> **PROVIDED ENTRIES**
════════

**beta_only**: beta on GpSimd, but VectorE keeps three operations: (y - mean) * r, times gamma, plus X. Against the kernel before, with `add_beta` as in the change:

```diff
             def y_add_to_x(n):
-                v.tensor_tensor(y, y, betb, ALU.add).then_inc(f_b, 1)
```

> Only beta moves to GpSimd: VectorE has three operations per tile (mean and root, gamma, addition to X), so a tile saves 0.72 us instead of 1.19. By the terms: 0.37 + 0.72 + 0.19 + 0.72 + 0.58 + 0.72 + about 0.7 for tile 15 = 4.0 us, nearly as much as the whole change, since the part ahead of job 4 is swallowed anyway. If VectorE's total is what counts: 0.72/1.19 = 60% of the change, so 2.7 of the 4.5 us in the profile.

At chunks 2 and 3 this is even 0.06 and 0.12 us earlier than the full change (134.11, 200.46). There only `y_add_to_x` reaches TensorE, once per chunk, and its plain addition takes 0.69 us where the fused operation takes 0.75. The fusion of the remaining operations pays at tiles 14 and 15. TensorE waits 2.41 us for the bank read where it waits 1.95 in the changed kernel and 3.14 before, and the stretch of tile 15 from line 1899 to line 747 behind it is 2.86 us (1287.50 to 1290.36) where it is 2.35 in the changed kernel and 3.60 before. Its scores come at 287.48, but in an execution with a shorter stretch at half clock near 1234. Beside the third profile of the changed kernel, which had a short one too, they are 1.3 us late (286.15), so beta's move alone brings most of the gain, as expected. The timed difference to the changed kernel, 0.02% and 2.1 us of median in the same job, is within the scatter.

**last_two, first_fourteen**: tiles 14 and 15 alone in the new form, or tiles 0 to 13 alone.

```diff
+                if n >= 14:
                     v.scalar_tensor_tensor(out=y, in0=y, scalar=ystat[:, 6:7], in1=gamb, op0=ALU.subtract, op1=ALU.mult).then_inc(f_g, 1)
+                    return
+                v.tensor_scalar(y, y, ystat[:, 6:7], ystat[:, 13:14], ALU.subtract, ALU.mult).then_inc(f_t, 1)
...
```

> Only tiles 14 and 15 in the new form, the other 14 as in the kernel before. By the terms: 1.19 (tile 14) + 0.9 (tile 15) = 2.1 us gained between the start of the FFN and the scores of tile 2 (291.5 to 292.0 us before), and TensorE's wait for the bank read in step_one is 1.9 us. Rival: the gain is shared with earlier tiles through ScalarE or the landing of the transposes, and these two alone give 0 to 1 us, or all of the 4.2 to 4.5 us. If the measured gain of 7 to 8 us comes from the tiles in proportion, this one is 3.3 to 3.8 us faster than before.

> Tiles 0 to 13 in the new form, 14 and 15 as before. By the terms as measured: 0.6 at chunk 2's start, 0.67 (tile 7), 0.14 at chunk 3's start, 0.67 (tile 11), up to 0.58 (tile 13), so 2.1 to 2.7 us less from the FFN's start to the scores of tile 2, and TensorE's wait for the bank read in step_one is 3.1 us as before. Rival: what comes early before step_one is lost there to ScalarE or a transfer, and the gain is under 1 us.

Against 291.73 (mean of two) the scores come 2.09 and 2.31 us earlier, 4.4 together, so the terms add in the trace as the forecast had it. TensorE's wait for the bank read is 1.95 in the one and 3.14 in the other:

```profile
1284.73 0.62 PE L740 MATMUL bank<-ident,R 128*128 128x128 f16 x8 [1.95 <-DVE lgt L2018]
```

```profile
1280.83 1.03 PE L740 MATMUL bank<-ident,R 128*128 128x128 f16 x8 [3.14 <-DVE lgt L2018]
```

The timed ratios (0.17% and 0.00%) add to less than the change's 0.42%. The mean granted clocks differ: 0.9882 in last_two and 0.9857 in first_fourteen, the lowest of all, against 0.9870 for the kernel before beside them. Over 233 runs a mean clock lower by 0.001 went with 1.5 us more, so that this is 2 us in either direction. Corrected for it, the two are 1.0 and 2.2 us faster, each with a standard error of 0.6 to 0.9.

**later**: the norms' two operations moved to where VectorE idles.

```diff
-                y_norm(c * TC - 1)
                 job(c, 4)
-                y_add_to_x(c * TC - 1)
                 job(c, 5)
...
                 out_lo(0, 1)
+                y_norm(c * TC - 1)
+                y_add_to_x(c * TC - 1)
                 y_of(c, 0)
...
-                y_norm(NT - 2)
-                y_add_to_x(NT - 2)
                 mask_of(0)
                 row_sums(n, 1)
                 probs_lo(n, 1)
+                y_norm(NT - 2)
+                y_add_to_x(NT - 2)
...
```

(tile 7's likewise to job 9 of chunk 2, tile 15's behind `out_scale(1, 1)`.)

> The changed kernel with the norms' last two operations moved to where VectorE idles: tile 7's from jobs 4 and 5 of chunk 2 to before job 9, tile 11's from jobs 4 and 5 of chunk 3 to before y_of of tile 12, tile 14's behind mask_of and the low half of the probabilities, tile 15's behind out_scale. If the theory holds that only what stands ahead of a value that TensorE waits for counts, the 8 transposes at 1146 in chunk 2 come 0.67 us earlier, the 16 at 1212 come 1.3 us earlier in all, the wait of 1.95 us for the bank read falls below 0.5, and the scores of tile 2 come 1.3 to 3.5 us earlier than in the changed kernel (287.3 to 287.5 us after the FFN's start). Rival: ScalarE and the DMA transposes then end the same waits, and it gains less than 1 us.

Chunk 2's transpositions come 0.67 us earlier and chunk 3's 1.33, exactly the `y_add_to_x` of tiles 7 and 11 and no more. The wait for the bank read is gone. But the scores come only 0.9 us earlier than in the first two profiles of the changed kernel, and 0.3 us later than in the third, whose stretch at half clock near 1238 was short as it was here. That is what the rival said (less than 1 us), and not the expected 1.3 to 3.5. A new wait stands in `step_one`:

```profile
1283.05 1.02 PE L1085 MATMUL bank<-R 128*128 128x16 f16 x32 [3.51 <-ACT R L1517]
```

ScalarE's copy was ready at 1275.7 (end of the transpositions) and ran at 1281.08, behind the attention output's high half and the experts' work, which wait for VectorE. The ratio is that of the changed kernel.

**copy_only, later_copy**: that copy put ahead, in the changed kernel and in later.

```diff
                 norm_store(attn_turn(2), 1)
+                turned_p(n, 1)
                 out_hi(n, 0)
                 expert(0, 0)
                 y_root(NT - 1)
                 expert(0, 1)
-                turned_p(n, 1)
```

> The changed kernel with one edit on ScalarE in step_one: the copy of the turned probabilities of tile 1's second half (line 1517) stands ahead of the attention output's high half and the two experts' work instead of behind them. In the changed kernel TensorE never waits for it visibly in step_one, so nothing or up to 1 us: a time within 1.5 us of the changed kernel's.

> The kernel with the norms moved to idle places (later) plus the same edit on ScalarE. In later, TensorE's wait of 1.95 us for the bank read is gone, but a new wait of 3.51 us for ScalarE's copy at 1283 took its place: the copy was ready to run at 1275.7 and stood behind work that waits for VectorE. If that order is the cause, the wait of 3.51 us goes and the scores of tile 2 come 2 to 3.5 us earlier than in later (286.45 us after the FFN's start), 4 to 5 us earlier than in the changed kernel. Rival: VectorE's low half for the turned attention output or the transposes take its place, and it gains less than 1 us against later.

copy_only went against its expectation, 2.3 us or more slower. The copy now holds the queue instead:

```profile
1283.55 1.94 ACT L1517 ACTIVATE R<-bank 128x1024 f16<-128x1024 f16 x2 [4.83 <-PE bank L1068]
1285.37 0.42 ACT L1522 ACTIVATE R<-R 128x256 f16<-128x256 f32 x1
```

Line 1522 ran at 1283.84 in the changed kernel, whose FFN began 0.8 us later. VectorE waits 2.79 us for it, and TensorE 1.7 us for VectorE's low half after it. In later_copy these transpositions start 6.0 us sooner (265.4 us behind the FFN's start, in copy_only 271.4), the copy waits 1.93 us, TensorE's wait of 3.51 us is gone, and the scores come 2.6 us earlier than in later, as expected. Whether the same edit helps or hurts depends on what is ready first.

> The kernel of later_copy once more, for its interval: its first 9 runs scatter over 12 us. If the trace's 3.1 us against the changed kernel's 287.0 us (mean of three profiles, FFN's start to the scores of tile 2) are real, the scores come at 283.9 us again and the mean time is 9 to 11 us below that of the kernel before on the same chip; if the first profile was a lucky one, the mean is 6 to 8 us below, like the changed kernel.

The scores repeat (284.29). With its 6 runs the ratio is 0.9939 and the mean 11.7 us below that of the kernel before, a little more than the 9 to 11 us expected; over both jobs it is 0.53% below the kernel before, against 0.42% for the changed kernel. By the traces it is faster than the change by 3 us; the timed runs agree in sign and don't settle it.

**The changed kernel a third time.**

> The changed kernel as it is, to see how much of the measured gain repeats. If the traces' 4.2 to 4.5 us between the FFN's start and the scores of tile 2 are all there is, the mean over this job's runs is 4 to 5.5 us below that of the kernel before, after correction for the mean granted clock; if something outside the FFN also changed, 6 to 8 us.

════════

> **DIRECTIONS FOR THIS TASK**
Copy each line of the data above that holds "ACTIVATE".

> **SOLUTION BELOW**
1283.55 1.94 ACT L1517 ACTIVATE R<-bank 128x1024 f16<-128x1024 f16 x2 [4.83 <-PE bank L1068]
1285.37 0.42 ACT L1522 ACTIVATE R<-R 128x256 f16<-128x256 f32 x1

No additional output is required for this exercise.